В свете сознания персонажи Достоевского начинают смотреться худосочными марионетками, прилежно иллюстрирующими беспомощность мысли и всесилие капризных вулканов бессознательного. Поразительная бедность мысли автора идеологических романов впечатляет даже не столько сама по себе, сколько вследствие того, что это скудомыслие было воспринято мировой интеллектуальной общественностью как философское откровение.
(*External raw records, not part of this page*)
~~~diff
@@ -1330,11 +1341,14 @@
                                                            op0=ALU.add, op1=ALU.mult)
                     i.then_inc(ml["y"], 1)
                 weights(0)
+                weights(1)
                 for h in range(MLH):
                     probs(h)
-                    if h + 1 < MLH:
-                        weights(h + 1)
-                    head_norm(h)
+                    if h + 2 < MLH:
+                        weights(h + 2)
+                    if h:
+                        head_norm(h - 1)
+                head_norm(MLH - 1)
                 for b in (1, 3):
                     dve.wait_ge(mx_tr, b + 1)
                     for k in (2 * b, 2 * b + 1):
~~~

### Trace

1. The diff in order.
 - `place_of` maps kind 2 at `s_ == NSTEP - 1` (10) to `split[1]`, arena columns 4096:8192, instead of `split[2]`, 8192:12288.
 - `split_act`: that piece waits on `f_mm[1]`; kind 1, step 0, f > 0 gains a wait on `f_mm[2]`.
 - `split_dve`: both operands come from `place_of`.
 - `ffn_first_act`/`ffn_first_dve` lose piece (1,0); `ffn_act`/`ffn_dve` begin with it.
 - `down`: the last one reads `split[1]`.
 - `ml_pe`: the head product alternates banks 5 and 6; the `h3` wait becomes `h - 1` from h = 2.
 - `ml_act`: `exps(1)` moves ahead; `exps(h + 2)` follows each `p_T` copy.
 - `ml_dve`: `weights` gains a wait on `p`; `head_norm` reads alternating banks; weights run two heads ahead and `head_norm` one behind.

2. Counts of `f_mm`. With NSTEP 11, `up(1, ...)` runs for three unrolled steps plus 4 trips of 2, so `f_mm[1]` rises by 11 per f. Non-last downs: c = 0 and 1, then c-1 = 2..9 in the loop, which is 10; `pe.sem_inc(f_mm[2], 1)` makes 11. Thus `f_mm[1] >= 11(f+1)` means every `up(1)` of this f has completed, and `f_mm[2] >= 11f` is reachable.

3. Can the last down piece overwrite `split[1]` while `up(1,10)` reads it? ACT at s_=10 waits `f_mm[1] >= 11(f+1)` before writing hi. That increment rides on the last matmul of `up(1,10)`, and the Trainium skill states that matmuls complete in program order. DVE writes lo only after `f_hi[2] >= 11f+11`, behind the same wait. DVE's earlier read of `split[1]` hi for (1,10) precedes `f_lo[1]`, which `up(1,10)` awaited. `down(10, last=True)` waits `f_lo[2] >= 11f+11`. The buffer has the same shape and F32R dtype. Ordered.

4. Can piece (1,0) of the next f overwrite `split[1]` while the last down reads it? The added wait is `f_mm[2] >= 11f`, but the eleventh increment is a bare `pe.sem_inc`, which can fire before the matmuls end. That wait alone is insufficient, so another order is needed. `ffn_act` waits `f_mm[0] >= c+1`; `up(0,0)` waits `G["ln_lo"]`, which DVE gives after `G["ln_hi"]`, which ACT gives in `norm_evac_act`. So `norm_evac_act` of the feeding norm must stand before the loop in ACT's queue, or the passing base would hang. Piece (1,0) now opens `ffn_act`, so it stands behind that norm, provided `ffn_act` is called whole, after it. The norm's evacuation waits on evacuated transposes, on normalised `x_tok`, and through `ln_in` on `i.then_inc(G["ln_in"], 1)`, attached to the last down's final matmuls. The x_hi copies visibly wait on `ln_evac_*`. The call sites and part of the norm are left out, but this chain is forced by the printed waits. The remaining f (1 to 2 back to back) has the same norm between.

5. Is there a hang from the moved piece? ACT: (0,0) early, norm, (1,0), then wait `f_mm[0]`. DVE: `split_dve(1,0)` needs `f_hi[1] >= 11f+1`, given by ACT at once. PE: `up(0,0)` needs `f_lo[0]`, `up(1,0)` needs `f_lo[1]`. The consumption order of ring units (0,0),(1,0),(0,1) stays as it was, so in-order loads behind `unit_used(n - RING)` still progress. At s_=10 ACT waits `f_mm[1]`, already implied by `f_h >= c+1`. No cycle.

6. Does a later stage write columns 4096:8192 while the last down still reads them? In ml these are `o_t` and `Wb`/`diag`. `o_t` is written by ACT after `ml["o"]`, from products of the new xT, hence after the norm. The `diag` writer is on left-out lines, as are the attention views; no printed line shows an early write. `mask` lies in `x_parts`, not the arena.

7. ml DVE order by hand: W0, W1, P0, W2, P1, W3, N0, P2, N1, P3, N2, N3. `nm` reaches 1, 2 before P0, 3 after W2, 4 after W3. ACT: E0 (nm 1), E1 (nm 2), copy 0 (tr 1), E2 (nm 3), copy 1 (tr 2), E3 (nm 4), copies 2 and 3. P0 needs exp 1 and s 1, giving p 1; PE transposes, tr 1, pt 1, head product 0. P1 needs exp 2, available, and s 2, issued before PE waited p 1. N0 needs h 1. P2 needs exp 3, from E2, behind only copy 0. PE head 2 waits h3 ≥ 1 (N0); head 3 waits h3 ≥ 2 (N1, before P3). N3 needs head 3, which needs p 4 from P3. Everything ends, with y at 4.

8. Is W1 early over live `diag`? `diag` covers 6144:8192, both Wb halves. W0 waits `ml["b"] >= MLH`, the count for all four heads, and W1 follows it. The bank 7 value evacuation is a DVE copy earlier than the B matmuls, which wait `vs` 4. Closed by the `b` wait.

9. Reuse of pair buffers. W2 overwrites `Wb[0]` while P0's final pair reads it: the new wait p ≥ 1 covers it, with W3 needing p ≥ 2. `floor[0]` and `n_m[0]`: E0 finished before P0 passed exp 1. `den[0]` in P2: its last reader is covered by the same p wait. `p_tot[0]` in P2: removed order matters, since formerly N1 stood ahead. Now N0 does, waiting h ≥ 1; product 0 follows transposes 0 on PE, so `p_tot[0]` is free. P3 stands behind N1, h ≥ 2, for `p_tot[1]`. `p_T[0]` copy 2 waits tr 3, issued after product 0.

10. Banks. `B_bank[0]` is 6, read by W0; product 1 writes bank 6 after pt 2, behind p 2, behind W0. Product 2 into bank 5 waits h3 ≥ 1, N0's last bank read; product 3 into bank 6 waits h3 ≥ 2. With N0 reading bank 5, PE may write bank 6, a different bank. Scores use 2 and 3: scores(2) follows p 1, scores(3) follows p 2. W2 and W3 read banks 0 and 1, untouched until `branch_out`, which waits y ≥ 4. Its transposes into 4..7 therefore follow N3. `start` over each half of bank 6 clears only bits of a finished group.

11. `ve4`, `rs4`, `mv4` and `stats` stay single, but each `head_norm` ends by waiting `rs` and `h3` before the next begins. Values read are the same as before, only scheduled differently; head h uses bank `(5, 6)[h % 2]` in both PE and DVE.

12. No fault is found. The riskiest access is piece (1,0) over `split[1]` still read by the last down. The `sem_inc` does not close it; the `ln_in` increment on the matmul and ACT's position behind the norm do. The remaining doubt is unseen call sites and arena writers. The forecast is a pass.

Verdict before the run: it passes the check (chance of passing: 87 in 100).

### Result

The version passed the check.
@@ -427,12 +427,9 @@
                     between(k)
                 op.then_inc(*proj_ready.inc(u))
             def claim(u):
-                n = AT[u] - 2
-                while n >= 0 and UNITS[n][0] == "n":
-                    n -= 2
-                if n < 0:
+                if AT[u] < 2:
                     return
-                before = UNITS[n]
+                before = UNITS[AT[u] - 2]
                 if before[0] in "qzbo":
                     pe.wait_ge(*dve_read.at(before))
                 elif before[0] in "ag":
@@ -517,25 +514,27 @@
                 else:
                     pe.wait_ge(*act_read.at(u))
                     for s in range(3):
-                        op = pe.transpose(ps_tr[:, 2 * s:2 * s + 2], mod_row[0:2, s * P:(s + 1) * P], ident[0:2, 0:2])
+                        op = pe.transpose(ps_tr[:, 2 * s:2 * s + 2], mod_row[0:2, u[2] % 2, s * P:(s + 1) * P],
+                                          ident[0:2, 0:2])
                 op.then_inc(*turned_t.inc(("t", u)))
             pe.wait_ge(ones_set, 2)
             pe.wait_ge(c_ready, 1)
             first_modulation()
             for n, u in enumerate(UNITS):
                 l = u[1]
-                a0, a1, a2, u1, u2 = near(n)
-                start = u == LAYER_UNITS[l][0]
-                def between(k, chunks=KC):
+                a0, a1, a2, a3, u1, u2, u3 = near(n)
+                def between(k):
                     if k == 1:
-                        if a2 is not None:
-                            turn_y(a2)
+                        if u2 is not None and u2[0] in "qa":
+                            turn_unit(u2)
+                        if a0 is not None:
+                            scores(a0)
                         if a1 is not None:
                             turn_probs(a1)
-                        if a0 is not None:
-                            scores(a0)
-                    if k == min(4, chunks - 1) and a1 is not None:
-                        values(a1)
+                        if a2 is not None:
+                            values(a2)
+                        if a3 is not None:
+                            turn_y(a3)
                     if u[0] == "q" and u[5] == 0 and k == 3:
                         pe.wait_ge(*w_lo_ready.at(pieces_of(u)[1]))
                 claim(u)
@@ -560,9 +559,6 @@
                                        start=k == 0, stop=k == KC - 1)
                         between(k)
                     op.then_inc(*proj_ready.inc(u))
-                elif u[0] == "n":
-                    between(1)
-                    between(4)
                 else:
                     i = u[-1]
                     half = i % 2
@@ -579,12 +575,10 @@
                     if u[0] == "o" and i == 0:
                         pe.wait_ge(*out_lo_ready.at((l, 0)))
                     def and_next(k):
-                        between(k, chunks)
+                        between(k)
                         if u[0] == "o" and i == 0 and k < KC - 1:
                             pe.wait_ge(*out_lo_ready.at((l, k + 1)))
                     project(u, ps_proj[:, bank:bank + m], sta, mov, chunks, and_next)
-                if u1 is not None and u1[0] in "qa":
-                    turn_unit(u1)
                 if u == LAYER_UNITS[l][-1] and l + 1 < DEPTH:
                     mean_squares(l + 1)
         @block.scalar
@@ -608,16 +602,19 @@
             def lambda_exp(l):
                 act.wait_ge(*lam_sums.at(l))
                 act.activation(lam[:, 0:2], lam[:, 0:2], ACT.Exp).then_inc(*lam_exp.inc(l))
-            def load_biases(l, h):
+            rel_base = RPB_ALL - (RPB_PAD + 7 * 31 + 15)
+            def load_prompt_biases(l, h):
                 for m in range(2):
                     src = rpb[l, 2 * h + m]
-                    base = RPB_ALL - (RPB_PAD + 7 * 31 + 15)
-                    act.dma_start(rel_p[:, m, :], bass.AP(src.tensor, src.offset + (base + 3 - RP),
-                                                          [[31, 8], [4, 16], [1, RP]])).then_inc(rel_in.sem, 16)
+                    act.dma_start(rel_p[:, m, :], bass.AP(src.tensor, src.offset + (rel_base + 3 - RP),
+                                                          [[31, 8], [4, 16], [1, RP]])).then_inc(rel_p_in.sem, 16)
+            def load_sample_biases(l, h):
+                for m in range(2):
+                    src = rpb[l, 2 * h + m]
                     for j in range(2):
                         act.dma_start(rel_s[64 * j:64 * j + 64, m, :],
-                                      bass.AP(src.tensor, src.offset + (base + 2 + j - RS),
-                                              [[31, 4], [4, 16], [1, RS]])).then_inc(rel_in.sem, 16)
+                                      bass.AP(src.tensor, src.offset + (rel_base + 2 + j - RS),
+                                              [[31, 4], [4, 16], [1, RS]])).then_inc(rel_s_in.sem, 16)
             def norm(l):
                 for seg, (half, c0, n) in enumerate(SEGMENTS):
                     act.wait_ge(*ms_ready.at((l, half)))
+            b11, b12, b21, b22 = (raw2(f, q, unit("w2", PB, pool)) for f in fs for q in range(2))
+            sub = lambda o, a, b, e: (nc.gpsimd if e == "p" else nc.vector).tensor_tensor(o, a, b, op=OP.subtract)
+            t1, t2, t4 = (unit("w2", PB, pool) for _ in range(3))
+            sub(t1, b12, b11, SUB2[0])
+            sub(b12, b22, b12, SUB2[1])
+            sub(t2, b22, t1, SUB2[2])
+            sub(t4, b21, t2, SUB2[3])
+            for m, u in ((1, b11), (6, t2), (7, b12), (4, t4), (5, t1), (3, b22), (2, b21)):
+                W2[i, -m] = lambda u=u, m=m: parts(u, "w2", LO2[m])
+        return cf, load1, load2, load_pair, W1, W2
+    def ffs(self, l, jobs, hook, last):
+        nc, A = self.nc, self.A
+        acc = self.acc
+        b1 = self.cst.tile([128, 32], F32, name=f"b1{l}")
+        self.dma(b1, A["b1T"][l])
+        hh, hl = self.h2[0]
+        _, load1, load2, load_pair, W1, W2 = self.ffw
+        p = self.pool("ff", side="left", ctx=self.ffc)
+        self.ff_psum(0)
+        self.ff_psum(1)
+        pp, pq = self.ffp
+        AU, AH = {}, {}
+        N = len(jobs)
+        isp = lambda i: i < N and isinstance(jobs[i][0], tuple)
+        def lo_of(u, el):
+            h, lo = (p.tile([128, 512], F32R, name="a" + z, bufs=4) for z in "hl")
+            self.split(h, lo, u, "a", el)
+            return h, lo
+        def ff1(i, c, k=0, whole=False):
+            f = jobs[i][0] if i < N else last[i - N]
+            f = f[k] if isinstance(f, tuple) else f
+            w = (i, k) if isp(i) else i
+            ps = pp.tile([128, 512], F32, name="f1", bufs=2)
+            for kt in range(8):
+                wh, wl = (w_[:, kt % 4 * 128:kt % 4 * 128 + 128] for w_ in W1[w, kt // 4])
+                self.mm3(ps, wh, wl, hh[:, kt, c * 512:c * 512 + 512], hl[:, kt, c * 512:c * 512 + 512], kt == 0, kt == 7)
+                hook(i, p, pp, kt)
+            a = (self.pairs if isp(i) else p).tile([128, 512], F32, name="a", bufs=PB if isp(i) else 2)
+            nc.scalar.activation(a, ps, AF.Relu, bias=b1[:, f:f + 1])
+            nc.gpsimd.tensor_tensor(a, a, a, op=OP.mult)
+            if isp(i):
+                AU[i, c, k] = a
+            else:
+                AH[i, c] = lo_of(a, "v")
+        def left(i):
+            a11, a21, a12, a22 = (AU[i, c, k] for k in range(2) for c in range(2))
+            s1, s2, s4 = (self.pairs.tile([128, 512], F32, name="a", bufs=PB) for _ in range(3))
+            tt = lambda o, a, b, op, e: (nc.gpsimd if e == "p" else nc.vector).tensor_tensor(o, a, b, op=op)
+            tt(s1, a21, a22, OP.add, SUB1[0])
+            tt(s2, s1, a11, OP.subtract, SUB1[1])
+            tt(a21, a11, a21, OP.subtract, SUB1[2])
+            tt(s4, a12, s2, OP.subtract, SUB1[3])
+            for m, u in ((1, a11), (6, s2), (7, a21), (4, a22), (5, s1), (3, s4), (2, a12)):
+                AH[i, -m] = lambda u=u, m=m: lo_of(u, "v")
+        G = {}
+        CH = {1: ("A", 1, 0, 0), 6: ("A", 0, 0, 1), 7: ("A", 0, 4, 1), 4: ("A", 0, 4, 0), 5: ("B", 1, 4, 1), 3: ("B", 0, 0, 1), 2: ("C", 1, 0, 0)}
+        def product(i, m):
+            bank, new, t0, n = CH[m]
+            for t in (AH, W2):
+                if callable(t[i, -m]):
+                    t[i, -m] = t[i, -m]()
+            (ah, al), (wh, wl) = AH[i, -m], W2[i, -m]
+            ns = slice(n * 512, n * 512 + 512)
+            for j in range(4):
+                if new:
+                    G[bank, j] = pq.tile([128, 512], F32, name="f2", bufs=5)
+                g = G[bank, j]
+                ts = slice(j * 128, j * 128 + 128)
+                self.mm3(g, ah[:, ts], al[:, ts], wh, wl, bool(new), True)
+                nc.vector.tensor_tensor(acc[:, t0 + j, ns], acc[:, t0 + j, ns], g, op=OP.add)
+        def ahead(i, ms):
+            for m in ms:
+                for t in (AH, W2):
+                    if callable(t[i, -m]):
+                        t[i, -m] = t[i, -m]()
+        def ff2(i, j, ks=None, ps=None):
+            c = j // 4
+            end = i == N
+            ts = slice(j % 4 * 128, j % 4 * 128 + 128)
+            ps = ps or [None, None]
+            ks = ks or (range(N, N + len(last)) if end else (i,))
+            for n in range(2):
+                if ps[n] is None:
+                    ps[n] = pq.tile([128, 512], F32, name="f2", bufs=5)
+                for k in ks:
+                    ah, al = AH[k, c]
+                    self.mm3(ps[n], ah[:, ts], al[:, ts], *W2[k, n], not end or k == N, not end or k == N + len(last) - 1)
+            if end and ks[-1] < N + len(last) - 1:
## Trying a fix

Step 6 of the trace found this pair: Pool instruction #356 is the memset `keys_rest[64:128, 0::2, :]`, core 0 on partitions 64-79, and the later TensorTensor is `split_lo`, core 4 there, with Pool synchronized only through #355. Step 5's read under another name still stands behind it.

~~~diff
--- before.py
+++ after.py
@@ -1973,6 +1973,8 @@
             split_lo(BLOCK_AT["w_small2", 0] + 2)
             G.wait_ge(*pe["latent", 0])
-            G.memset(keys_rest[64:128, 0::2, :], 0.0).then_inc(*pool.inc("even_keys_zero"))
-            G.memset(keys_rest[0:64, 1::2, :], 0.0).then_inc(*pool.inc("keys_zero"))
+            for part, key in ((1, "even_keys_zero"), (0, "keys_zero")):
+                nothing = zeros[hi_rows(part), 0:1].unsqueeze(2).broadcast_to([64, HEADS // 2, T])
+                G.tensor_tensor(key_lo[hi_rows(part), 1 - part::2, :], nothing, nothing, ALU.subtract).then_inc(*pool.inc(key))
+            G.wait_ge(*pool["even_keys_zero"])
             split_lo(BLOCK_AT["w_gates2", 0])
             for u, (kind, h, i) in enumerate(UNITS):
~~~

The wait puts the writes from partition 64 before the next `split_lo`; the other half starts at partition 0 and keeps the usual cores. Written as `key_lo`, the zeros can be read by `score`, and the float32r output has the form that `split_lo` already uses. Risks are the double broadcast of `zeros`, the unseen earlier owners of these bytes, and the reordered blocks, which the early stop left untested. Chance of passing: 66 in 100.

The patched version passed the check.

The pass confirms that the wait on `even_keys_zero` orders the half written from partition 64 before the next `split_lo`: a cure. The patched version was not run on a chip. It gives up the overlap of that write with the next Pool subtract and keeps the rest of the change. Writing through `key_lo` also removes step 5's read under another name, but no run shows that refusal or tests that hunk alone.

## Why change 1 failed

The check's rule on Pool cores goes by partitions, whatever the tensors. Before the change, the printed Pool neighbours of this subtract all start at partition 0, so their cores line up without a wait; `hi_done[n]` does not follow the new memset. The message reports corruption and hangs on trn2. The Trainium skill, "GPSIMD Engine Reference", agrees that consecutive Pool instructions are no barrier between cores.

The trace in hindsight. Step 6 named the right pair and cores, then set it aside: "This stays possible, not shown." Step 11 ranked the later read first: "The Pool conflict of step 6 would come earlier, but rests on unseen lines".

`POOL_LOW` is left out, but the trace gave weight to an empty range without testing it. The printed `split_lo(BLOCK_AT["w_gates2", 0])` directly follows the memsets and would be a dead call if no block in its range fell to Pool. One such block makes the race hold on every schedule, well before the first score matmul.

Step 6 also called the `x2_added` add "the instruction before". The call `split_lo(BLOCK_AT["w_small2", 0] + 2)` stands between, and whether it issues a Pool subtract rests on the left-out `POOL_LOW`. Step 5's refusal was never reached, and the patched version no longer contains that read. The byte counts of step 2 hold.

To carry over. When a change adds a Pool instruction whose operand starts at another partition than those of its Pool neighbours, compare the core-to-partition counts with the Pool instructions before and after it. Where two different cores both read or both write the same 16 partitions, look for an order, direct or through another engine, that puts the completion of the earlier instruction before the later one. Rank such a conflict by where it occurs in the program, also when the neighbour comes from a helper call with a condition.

Что тут скажешь?
Общественность читает роман, роман высвечивает гуманитарную невежественность общественности.
Крикливая иррациональность панически открещивается от цепких щупалец разума – вот всё «содержание» романов психически ангажированного гения. Весомостью аргументов служит не контрпродукция ума (не забудем: коварные концепции и смыслы – это мишень), а интенсивность, противоречивость и полная неподконтрольность интеллекту переживаний и, шире, психических комплексов. Фактура переживаний – это и есть главный иррациональный аргумент. Вот почему не следует усматривать в данной работе намёков на личное нездоровье творца как на главную причину странного его мировидения.
Однако не будем впадать в противоположную крайность: так ведь можно «отмахнуться» от доброй половины мировой литературной классики, поставив под сомнение её содержательность. Не будем требовать от литературы более того, что она может дать; с другой стороны, литература, претендующая на статус сверхлитературы (иначе сказать, умной, мудрой литературы), должна быть подвергнута анализу критическому. И главное, что выявляет такой анализ, заключается в следующем: вновь злейшим врагом психически-моделирующего восприятия было объявлено ориентированное на объективность сознание.
Подчеркнём, что пока мы ограничились принципиальной оценкой «достоевщины», не распространяя её вместе с тем как окончательный и исчерпывающий философско-эстетический вердикт на творчество писателя в целом и тем более на какое-либо конкретное художественное произведение, которое всегда в чём-то преодолевает бессознательные установки самого автора.
Какой из романов избрать для анализа?
Мы выберем не тот, который максимально полно репрезентирует интересующую нас проблематику (это было бы подгонкой под концепцию, то есть тем самым насилием над реальностью, что так характерно для Достоевского, представляющего мышление моделирующее, художественно– и религиозно-идеологическое, и что совершенно неприемлемо для сознания научного, ибо насилие над реальностью несовместимо с деятельностью «чистого сознания», есть приговор ему, другими словами – превращение его в свой антипод, вариант сознания идеологического), а наиболее совершенный в художественном отношении, по нашему мнению. Иное дело, что этот роман как никакой другой оказывается соответствующим нашей концепции, великолепно «подтверждает» её и одновременно даёт ей содержание. Но это, повторим, уже другое дело.
Мы имеем в виду «Преступление и наказание», конечно, первый из романов, открывающий пятикнижие.
Как же долго, неприлично долго не замечалась главная тема и проблема, которой подчинено в романе (и в творчестве Достоевского в целом) буквально всё. И пресловутая острая социальность романа, и его прямо-таки иезуитская идеологичность, и неслыханный психологизм, и сама хвалёная религиозная философия Достоевского, и оригинальная поэтика – всё, всё это следствия из пункта, скрестившего причины причин: борьба с разумом не на жизнь, а на смерть. Без компромиссов. Или – или. Академическая тема «психика и сознание», поставленная ребром, неизбежно тянет за собой кровь и смерть.